4/15/18: Little Jewels

This week I want to share a special discovery with you, dear readers, most especially if you live in or near Traverse City, Michigan. (Those in other cities or towns may also come upon exquisite surprises at their local farm markets that might also be faintly ‘cloaked,’ except to discerning folks...)    

A few weeks ago Joe and I visited the gorgeous, towered 1880s Building 50 at The Commons, part of the huge complex of lovely structures that comprise the visually stunning former Traverse City State Hospital complex, closed in 1989, then gradually, sensitively transformed into lovely condos and locally owned small businesses. We always enjoy wandering its arched brick basement halls, where the indoor farmers’ market is set up on Wednesdays and Saturdays in winter. It’s fun, too, to peruse its many little shops that feature books, jewelry, clothes, and other various handmade items. 

We happened upon a booth where a handsome, very tall man in his 40s was selling farm-fresh eggs. Joe bought 6 beautiful brown beauties to have for breakfast the next three days. Then, while he waited for his change, he noticed another understated display at the same table. A quiet young girl stood very still behind the table, watching people move by without noticing what she was selling. He poked me and pointed. I looked down at her display- and gasped. Joe whispered, under his breath, “What marvelous art!” 

I picked up one of the stationery cards and stared at its fresh, detailed depictions of Shire horses and children. This young girl and her twin sister had apparently created the pictures, and their admiring parents had decided to feature them on greeting cards. But no one seemed to notice. She stood so still against the wall, not promoting, just waiting...hoping... 
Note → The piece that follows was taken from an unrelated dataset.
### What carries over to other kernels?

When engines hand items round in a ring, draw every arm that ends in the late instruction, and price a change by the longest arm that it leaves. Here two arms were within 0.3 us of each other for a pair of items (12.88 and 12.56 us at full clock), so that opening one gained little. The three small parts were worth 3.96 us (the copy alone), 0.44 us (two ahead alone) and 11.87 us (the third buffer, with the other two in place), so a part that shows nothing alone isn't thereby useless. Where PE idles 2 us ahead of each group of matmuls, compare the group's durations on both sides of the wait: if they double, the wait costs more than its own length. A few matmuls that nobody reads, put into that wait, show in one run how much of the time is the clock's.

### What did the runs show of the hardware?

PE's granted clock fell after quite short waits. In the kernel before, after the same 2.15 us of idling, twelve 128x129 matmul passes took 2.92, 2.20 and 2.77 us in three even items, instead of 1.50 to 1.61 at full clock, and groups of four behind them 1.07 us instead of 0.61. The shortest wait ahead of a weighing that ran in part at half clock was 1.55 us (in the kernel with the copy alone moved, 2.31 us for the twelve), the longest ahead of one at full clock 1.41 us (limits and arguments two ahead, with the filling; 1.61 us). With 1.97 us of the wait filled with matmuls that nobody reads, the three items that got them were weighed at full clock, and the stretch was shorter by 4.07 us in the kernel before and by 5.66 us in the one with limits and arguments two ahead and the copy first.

Have a look. There are more, but just look at these... 

 

I loved them, and promptly bought 3 cards. She was so glad that I’d noticed her work. (Once seen, they arrest one’s gaze...) 

I couldn’t get such talent out of my mind, so we went back the following weekend. No girl this time. Instead, two young boys were standing there just as quietly, just as hopefully... 
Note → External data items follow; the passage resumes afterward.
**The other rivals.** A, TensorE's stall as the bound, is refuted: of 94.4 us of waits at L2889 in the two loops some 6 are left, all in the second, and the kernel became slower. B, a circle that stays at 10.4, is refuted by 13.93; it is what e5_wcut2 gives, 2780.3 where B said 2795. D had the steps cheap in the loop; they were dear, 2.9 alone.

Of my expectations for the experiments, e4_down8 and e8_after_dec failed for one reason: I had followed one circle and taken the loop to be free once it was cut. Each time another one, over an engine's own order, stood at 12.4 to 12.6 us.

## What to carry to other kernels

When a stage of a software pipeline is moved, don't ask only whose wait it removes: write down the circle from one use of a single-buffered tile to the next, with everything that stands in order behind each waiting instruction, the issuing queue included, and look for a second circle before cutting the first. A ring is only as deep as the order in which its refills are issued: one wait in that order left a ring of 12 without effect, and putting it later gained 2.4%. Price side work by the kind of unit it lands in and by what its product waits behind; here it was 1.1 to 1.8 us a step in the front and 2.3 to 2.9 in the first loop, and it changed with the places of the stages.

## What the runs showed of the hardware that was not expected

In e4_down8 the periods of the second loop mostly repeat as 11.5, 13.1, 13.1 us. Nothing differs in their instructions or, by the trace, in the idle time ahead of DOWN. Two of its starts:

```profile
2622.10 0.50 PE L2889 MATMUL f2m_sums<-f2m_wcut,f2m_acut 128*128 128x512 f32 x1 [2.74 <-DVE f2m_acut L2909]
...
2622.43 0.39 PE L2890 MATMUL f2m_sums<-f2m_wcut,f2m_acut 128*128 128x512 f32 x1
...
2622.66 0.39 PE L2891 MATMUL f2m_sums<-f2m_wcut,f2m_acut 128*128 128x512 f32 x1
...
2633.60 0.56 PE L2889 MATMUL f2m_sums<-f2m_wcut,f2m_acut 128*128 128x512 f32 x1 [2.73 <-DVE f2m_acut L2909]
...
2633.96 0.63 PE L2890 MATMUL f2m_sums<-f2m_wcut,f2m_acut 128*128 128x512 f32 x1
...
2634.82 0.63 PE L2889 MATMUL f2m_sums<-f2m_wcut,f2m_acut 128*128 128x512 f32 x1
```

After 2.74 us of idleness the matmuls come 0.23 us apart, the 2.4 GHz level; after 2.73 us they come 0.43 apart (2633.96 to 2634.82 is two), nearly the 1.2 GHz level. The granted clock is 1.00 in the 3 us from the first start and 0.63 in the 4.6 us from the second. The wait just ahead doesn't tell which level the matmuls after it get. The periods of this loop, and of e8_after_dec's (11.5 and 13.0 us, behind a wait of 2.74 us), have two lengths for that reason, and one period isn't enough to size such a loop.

I saw a new depiction- of a girl in rainboots holding her collapsing umbrellas as she walks away from us through rain and wind. It is perfect! Not cluttered, just exactly right in every way. Her red coat or dress, teased by the wind, is a delightful splash of color, warmed by the street lamp’s gentle light. 

               

Delighted, I bought it and 4 more cards. The two boys were as happy as their sister had been, not only by the money I proffered- ($3 per card,)- but also by my fulsome praise.  
I was awarded two shy smiles. 

The stationary is bare of words. 
The sketches are not signed.  
The art Shines. 

This time Joe had a very brief exchange with their dad. His 11 children help work the farm, where their horses are clearly loved and appreciated. 
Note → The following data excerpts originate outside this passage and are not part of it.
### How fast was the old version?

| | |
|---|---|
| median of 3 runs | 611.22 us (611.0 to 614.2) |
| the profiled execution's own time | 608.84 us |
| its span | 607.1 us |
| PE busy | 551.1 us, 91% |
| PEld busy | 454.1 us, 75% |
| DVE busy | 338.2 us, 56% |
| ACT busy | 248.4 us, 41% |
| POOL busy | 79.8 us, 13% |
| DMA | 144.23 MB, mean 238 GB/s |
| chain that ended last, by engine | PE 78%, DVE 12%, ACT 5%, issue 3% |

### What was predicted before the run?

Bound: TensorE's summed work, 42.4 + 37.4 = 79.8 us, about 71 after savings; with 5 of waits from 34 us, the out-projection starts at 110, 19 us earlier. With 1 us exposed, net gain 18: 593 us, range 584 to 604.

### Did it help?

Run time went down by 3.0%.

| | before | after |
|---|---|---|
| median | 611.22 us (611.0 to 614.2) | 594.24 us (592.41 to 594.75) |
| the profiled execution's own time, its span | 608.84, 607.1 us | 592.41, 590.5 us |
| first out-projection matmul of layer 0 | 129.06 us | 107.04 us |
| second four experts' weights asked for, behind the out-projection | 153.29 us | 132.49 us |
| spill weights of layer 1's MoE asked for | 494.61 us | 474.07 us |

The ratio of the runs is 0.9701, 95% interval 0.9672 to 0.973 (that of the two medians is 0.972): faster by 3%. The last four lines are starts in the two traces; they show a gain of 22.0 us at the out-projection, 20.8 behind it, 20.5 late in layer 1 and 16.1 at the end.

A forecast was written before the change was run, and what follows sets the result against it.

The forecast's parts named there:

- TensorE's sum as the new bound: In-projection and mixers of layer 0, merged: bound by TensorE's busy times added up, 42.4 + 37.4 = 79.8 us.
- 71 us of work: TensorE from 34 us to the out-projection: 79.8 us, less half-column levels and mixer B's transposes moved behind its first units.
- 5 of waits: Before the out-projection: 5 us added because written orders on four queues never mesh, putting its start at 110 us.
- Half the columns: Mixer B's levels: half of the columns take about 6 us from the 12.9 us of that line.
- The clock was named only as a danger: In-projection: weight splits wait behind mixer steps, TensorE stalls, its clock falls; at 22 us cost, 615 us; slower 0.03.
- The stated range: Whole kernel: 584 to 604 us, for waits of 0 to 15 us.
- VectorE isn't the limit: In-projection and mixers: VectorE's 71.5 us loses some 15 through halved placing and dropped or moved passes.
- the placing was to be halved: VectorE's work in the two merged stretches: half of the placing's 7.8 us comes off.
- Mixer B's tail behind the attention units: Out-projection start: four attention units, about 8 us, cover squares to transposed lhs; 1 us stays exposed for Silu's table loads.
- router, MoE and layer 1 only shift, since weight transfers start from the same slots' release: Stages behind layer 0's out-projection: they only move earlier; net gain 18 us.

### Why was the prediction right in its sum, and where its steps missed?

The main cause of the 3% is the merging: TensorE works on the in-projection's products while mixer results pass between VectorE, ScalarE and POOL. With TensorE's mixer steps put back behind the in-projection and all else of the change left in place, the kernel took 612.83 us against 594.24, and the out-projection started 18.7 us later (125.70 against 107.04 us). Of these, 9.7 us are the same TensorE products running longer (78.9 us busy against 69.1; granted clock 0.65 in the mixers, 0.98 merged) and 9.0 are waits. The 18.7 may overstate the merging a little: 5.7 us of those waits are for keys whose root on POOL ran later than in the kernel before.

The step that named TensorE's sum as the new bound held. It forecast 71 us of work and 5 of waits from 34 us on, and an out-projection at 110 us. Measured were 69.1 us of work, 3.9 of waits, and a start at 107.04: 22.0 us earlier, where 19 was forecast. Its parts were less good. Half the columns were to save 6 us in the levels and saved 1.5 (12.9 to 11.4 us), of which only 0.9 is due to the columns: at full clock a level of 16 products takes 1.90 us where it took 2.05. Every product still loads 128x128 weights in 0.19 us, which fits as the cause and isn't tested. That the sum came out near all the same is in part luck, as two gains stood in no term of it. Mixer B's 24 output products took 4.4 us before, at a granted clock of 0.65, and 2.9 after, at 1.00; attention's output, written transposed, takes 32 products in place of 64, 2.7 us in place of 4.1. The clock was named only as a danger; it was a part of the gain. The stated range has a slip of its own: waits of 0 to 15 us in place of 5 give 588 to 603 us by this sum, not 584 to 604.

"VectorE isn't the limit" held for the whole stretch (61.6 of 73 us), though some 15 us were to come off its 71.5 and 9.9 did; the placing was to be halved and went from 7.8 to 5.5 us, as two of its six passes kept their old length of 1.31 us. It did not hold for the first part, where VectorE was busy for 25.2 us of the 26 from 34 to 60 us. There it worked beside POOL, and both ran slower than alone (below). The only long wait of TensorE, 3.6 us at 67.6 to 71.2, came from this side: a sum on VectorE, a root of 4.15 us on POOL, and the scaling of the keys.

If you like The Commons farmer’s market, perhaps you could keep an eye out for this booth. I can’t remember exactly where it is, as the halls wind and turn.  
The eggs, by the way, were delicious! 

Right after all this happened I was amazed to receive a hand-written letter from my younger daughter, Elisabeth. She has decided to go back to the old-fashioned way of communicating her thoughts to people she’s close to. (Often my readers, or visitors to Sunnybank’s secret garden, write snail-mail thank-you notes, which I love to receive.) 

Lisa wrote, 
“I find it hard, and tiring, to write emails. But letters written by hand help slow me down, help focus me, and when one can’t delete a sentence without it showing, one becomes so much more thoughtful in how one goes about the writing business...”   

Exactly so! I loved the idea, and knew at once how I would respond- with one of these extra-special cards!  

Funny how things work out, eh?  

I HOPE their affectionate spontaneity, instinctive composition, exquisite detail and uncluttered settings remain free of adult ‘nudging.’ (Sometimes, well-meaning art instructors can stifle, or conventionally corral young, malleable artists.) 

Next week I’ll return to the Commons for more of their work. In fact, I plan to purchase a roll of slim red ribbon to bind together groups of 4 cards (with their envelopes) to offer as gifts to cherished friends. 

Discovering little jewels certainly enriches my life!